New technique to shift lightwave frequency for distributed fiber optic sensing

Frequency translation or shifting is an important technique in many kinds of optical-fiber reflectometry. For example, high-linearity frequency sweep against time is necessary in coherent-OFDR for achieving a high spatial resolution, and changes in the frequency over a wide range is essential for fading noise reduction in coherent-OTDR. In addition, two mutually coherent lightwaves with a frequency difference of about 10 GHz are required in Brillouin-OTDR to realize coherent detection of Brillouin scattered lightwaves. However, conventional techniques are insufficient for these purposes. In this paper, a new technique for the external frequency translation of lightwaves is proposed. This technique enables the high-linearity sweeping of an optical frequency quasi-continuously over a wide range of about 100 GHz. The frequency translator is composed of an optical pulse modulator and an optical ring circuit containing an acousto-optic frequency shifter, an optical amplifier, and a narrow band filter.
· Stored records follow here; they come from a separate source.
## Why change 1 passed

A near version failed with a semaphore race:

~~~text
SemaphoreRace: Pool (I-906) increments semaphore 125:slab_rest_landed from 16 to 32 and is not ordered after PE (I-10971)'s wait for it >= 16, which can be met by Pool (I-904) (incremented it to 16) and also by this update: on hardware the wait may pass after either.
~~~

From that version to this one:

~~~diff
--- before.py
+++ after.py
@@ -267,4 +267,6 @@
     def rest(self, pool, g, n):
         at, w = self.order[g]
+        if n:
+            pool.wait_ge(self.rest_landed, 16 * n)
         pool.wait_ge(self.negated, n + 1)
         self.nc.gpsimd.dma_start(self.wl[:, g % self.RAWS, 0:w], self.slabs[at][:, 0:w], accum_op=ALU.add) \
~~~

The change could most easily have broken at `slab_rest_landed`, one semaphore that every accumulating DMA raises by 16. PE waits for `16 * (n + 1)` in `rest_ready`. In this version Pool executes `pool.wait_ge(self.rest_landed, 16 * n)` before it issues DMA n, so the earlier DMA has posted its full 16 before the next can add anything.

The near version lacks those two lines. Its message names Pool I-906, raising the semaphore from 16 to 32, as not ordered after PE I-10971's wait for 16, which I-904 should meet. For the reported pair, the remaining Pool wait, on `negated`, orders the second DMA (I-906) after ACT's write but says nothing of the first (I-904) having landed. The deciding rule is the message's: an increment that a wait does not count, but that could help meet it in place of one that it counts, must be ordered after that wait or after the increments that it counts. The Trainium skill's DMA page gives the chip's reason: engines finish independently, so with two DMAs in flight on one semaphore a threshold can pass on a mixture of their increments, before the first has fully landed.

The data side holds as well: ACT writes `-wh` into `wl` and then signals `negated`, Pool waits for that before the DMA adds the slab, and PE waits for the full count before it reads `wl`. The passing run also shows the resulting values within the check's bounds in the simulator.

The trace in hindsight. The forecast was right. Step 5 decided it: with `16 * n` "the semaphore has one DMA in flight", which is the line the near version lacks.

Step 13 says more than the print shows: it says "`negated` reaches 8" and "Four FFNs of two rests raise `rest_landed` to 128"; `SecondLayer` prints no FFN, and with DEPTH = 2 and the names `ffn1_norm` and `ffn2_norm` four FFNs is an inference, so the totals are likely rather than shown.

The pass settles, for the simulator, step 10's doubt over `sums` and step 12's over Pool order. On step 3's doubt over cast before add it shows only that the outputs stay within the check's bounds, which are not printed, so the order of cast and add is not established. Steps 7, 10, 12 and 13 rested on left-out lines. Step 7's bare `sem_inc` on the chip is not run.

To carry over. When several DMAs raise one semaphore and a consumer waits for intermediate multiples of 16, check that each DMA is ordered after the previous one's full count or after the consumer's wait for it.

Here, the acousto-optic frequency shifter and the pulse modulator are synchronously controlled. The pulse launched into the ring circuit experiences a frequency shift at every circulation around the ring circuit. Therefore, the frequency of the output lightwave from the ring circuit is largely translated from that of the original pulse. Its intensity can be kept nearly constant because of balance between gain and loss in the ring circuit. We also demonstrate Brillouin-OTDR as an application.